12.silver lining:(黑暗中的)一线光明、(困境中的)一线希望。
e.g. 1.As they say, every cloud has a silver lining. We have drawn lessons from the decisions taken.
2.The fall in inflation is the silver lining of the prolonged recession.
有一年奥斯卡提名的电影就是《乌云背后的幸福线》
(Silver Linings Playbook),这一名字也是来自谚语Every cloud has a silver lining.
13.It's a way to focus on what is instead of what's lost.
很有哲理的句子。
附:文中提及课程中的8个方法。
关键词:正念、专注、当下、感恩、友善。
Here's a quick summary of the eight techniques used in Moskowitz' study:
1.Take a moment to identify one positive event each day.
2.Tell someone about the positive event or share it on social media. This can help you savor the moment a little longer.
3.Start a daily gratitude journal. Aim to find little things you're grateful for, such as a good cup of coffee, a pretty sunrise or nice weather.
4.Identify a personal strength and reflect on how you've used this strength today or in recent weeks.
5.Set a daily goal and track your progress.
"This is based on research that shows when we feel progress towards a goal, we have more positive emotions," Moskowitz says.
The goal should not be too lofty. You want to be able to perceive progress.
6.Try to practice "positive reappraisal": Identify an event or daily activity that is a hassle.
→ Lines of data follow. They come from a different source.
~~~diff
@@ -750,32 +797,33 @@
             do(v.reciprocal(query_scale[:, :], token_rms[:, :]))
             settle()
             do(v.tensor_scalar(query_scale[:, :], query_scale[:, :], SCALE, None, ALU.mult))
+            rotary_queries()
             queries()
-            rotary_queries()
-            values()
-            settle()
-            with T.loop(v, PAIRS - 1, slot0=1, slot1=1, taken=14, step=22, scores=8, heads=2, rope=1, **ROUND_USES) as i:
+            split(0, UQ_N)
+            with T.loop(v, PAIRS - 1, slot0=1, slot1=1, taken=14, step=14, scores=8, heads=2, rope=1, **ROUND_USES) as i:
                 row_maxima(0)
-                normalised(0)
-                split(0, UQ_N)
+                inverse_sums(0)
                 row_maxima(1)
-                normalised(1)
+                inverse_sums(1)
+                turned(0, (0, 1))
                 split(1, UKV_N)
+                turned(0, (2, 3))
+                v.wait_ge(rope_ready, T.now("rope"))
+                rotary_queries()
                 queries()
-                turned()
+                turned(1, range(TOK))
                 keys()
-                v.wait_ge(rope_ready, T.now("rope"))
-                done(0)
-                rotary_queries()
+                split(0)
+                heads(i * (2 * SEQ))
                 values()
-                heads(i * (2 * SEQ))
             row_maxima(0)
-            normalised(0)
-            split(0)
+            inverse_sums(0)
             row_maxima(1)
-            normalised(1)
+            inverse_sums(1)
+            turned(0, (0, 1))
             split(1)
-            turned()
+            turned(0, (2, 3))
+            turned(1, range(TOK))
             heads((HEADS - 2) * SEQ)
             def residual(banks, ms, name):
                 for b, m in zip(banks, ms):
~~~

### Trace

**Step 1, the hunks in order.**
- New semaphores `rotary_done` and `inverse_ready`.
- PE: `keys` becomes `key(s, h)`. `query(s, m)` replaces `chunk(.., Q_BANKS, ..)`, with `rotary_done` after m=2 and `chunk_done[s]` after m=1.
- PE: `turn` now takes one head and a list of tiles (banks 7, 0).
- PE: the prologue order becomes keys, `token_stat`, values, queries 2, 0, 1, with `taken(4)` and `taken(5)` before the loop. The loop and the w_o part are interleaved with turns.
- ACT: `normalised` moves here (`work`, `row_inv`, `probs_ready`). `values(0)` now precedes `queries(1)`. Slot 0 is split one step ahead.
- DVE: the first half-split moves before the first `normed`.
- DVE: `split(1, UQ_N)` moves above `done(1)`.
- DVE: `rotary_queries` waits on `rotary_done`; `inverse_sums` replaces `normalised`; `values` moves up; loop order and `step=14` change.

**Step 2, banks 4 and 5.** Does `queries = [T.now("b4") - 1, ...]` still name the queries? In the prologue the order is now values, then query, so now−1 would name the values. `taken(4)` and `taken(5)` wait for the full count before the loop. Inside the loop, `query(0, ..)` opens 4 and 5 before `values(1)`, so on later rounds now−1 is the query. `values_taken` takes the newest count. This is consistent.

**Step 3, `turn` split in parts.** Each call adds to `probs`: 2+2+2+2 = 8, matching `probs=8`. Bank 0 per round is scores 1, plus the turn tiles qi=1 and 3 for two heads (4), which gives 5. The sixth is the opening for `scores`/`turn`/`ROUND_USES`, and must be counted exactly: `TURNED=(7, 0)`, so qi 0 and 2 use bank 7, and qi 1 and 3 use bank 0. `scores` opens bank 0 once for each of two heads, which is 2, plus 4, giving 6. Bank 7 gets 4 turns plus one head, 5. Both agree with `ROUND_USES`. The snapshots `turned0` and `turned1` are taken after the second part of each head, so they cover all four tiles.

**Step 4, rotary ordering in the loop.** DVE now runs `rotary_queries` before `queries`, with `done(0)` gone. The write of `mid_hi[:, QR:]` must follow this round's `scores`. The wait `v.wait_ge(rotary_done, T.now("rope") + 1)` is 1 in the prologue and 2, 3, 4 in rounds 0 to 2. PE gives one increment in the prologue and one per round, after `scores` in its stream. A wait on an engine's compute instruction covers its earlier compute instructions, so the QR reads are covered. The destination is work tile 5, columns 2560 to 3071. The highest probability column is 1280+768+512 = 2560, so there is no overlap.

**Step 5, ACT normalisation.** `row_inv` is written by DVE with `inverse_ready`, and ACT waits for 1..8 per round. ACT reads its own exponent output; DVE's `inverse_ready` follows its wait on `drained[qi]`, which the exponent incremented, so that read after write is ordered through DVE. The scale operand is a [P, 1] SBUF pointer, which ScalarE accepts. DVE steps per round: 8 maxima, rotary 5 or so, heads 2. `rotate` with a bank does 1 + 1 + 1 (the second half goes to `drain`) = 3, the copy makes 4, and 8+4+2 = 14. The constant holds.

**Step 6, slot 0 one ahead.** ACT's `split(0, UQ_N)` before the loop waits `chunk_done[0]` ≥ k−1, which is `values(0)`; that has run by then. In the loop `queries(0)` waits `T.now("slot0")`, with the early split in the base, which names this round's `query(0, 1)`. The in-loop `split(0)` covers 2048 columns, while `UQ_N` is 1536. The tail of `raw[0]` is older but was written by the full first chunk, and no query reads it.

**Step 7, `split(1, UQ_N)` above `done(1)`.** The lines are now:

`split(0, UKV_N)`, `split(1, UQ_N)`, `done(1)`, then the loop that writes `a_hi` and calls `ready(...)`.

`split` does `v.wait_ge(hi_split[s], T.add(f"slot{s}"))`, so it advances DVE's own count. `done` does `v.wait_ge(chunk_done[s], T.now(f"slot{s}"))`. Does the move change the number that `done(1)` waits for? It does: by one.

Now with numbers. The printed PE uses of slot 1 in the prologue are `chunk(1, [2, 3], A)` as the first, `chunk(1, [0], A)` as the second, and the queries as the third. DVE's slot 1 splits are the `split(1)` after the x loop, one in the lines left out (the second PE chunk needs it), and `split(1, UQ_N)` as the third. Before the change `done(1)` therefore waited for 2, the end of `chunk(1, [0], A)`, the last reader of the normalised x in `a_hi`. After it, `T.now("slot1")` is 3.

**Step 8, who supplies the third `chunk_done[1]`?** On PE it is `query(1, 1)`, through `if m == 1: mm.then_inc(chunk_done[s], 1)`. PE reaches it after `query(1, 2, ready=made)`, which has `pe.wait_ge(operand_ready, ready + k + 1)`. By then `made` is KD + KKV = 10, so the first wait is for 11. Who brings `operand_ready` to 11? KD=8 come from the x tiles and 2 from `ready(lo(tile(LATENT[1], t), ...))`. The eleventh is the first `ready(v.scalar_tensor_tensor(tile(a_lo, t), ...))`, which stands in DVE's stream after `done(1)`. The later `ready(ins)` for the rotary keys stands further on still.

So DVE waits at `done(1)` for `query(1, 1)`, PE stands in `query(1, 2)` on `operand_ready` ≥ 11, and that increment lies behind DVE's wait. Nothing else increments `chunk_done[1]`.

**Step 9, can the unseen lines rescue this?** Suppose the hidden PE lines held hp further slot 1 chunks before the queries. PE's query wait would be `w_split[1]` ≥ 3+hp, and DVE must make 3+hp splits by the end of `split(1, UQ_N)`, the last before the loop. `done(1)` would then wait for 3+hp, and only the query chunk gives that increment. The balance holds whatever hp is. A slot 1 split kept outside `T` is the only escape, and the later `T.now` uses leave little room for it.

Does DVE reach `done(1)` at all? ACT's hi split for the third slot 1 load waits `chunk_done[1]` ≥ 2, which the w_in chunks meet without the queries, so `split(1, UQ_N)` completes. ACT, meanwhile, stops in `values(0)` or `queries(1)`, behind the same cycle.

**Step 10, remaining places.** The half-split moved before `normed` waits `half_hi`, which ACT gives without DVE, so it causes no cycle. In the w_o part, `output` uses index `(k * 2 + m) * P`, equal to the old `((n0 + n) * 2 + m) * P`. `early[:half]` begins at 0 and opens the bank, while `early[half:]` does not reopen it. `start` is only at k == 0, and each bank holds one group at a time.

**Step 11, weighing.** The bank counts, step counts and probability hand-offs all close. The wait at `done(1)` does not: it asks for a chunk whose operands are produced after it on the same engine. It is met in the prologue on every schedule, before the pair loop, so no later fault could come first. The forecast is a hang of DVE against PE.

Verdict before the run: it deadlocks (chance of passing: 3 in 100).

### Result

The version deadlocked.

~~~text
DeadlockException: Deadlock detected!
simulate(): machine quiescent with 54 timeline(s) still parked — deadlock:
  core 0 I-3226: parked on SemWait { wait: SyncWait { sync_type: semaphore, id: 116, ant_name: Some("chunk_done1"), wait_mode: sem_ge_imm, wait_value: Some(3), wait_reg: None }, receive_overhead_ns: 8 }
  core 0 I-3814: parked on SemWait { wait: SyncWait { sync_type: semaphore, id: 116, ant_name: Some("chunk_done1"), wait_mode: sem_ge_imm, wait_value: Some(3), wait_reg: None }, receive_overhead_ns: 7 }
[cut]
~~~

Then, try to reframe the event in a more positive light.
Example: If you're stuck in traffic, try to savor the quiet time. If you practice this enough, it can start to become a habit.
7.Do something nice for someone else each day. These daily acts of kindness can be as simple as giving someone a smile or giving up your seat on a crowded train. Research shows we feel better when we're kind to others.
8.Practice mindfulness by paying attention to the present moment. You can also try a 10-minute breathing exercise that uses a focus on breathing to help calm the mind.